--- Exercise objective ---
The required output is all lines below that contain the word "passes".
_ _ _ _ _ _ _
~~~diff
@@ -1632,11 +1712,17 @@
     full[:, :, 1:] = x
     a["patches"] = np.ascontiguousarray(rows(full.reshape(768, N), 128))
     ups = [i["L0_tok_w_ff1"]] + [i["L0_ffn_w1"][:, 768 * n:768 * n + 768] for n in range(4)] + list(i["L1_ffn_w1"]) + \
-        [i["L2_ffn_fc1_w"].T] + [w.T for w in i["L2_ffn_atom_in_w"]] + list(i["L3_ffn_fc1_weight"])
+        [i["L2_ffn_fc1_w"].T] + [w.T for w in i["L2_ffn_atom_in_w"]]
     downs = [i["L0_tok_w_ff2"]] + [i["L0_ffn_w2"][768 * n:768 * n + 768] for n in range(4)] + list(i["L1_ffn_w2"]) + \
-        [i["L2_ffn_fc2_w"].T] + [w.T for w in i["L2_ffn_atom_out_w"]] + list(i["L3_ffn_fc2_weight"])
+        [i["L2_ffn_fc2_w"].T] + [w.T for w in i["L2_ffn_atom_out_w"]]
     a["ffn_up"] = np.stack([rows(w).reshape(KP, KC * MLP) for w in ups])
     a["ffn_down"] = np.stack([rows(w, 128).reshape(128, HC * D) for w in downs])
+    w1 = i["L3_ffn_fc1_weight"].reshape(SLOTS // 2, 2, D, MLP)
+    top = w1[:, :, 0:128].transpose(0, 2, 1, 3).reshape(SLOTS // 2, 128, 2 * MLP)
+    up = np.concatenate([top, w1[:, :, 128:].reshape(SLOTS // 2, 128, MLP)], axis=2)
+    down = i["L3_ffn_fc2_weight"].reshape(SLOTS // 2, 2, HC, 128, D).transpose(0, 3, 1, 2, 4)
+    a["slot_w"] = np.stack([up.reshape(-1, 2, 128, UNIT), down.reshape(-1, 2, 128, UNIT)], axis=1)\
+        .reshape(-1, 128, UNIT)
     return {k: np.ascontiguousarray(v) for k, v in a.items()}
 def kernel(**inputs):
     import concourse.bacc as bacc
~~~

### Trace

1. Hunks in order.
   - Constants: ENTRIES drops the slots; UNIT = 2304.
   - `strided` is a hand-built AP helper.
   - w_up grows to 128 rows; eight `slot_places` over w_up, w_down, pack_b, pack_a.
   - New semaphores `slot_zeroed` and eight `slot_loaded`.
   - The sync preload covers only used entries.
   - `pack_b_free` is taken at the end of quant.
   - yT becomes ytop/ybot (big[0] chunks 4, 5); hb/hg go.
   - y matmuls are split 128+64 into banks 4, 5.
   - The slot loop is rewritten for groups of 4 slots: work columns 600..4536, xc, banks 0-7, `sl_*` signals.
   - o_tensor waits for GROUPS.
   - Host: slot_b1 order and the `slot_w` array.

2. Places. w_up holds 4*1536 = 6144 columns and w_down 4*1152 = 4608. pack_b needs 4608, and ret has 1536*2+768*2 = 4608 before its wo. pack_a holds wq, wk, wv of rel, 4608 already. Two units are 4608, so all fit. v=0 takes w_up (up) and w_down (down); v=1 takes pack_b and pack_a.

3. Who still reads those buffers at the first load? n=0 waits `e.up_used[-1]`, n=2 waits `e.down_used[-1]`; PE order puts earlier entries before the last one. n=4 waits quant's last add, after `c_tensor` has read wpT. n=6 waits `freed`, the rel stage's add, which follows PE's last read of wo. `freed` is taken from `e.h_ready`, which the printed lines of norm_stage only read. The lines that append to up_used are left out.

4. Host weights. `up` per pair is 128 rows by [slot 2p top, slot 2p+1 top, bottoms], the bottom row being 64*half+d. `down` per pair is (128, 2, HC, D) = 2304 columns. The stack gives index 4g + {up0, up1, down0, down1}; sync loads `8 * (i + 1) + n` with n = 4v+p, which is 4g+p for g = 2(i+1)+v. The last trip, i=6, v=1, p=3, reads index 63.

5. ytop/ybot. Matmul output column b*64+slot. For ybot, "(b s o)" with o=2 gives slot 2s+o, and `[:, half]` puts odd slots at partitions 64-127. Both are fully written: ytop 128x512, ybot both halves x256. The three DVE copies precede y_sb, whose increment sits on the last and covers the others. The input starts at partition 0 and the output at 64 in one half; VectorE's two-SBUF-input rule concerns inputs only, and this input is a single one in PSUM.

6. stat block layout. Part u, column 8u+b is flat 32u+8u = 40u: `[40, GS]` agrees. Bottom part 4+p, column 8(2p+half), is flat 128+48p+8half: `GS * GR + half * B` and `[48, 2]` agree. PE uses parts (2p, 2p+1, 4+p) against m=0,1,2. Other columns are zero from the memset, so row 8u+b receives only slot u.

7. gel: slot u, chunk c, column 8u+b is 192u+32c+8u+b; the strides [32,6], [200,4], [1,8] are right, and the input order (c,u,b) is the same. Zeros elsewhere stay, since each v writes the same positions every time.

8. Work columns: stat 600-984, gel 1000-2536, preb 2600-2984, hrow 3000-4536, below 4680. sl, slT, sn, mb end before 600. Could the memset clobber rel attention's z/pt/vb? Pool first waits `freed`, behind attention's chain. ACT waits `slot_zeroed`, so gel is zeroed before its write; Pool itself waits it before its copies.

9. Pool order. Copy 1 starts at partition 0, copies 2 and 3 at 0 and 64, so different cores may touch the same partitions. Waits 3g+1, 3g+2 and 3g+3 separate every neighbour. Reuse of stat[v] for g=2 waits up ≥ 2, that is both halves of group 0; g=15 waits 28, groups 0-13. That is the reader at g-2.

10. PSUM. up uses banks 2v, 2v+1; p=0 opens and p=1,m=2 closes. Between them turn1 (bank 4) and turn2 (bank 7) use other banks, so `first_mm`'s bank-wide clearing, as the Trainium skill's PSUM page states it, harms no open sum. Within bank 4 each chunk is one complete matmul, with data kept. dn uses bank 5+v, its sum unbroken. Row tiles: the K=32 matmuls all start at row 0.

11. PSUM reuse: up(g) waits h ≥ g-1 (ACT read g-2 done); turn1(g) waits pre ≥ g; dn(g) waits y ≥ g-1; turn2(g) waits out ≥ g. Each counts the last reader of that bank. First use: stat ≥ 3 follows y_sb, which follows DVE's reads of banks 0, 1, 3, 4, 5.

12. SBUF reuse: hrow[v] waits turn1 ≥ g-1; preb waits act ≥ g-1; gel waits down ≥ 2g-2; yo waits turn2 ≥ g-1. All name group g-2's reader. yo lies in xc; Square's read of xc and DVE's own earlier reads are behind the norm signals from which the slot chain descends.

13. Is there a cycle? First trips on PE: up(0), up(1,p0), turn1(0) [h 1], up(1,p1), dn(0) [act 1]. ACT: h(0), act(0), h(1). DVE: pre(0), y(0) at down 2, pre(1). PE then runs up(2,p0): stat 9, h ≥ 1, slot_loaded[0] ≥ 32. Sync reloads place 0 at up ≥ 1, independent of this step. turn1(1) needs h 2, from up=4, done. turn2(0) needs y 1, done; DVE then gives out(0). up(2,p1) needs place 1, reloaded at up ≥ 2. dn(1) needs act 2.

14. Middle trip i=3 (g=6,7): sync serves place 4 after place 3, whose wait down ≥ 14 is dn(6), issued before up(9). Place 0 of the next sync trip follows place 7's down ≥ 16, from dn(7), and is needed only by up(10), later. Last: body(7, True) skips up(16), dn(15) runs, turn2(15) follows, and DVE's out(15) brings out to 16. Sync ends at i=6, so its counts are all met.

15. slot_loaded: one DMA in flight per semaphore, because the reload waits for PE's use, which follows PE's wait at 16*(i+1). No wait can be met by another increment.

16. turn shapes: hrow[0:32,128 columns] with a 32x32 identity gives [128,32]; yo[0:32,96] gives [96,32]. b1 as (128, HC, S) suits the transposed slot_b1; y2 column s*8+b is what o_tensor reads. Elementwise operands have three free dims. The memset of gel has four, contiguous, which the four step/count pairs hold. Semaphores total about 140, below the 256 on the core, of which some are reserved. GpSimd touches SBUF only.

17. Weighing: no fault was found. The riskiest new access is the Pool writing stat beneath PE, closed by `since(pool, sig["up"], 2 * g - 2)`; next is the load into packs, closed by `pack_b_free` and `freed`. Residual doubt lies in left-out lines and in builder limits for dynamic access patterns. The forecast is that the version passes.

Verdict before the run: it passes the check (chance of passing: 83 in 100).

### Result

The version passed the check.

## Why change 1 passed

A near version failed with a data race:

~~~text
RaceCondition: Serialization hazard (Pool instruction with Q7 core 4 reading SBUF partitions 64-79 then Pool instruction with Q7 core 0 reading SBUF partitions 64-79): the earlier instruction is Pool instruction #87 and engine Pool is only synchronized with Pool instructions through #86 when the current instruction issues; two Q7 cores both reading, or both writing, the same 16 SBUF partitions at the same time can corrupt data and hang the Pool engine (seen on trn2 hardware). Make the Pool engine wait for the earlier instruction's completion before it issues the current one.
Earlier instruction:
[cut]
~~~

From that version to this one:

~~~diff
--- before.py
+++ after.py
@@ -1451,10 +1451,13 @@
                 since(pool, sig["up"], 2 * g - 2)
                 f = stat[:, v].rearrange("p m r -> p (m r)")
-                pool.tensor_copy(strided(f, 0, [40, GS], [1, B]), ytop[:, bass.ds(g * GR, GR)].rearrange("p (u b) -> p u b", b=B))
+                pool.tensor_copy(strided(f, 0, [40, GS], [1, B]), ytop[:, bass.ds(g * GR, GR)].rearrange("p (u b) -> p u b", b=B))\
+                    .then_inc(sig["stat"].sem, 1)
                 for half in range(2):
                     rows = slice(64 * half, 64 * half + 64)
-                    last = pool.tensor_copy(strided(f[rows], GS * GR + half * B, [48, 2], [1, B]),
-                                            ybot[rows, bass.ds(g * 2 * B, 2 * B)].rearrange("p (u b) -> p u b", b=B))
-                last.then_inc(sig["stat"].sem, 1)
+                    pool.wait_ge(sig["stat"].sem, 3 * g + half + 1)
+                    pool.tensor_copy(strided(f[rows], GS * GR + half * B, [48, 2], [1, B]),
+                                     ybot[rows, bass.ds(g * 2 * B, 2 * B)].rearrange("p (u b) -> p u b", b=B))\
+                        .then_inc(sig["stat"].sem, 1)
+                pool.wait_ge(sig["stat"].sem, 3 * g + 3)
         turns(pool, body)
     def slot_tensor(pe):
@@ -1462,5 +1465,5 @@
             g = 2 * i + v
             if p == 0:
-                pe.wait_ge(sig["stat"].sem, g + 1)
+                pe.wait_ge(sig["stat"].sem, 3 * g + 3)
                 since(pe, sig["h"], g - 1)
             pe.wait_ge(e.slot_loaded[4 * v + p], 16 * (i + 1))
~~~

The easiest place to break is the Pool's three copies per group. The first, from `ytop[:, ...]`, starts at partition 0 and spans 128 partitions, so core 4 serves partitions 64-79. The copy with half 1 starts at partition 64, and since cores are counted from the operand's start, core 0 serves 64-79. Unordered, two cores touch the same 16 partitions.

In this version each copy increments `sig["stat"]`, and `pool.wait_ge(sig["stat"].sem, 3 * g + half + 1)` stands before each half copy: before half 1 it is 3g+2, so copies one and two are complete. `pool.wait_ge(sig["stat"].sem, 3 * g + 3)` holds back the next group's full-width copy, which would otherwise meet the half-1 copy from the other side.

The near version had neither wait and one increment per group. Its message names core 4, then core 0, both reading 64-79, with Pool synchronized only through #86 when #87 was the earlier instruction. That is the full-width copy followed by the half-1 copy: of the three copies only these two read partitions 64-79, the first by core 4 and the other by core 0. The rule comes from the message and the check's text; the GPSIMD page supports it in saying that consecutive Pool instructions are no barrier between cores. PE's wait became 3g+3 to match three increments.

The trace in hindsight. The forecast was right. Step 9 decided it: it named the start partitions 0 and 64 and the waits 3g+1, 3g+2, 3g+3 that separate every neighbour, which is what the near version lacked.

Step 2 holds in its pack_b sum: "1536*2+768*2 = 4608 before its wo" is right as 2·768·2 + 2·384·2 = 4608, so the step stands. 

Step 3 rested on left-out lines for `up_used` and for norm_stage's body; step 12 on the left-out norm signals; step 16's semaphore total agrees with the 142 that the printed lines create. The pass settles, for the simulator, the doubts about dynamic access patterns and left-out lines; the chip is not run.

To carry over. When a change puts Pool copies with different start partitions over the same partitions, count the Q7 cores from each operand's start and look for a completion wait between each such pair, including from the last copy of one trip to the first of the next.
_ _ _ _ _ _ _
--- Solved exercise ---
17. Weighing: no fault was found. The riskiest new access is the Pool writing stat beneath PE, closed by `since(pool, sig["up"], 2 * g - 2)`; next is the load into packs, closed by `pack_b_free` and `freed`. Residual doubt lies in left-out lines and in builder limits for dynamic access patterns. The forecast is that the version passes.
Verdict before the run: it passes the check (chance of passing: 83 in 100).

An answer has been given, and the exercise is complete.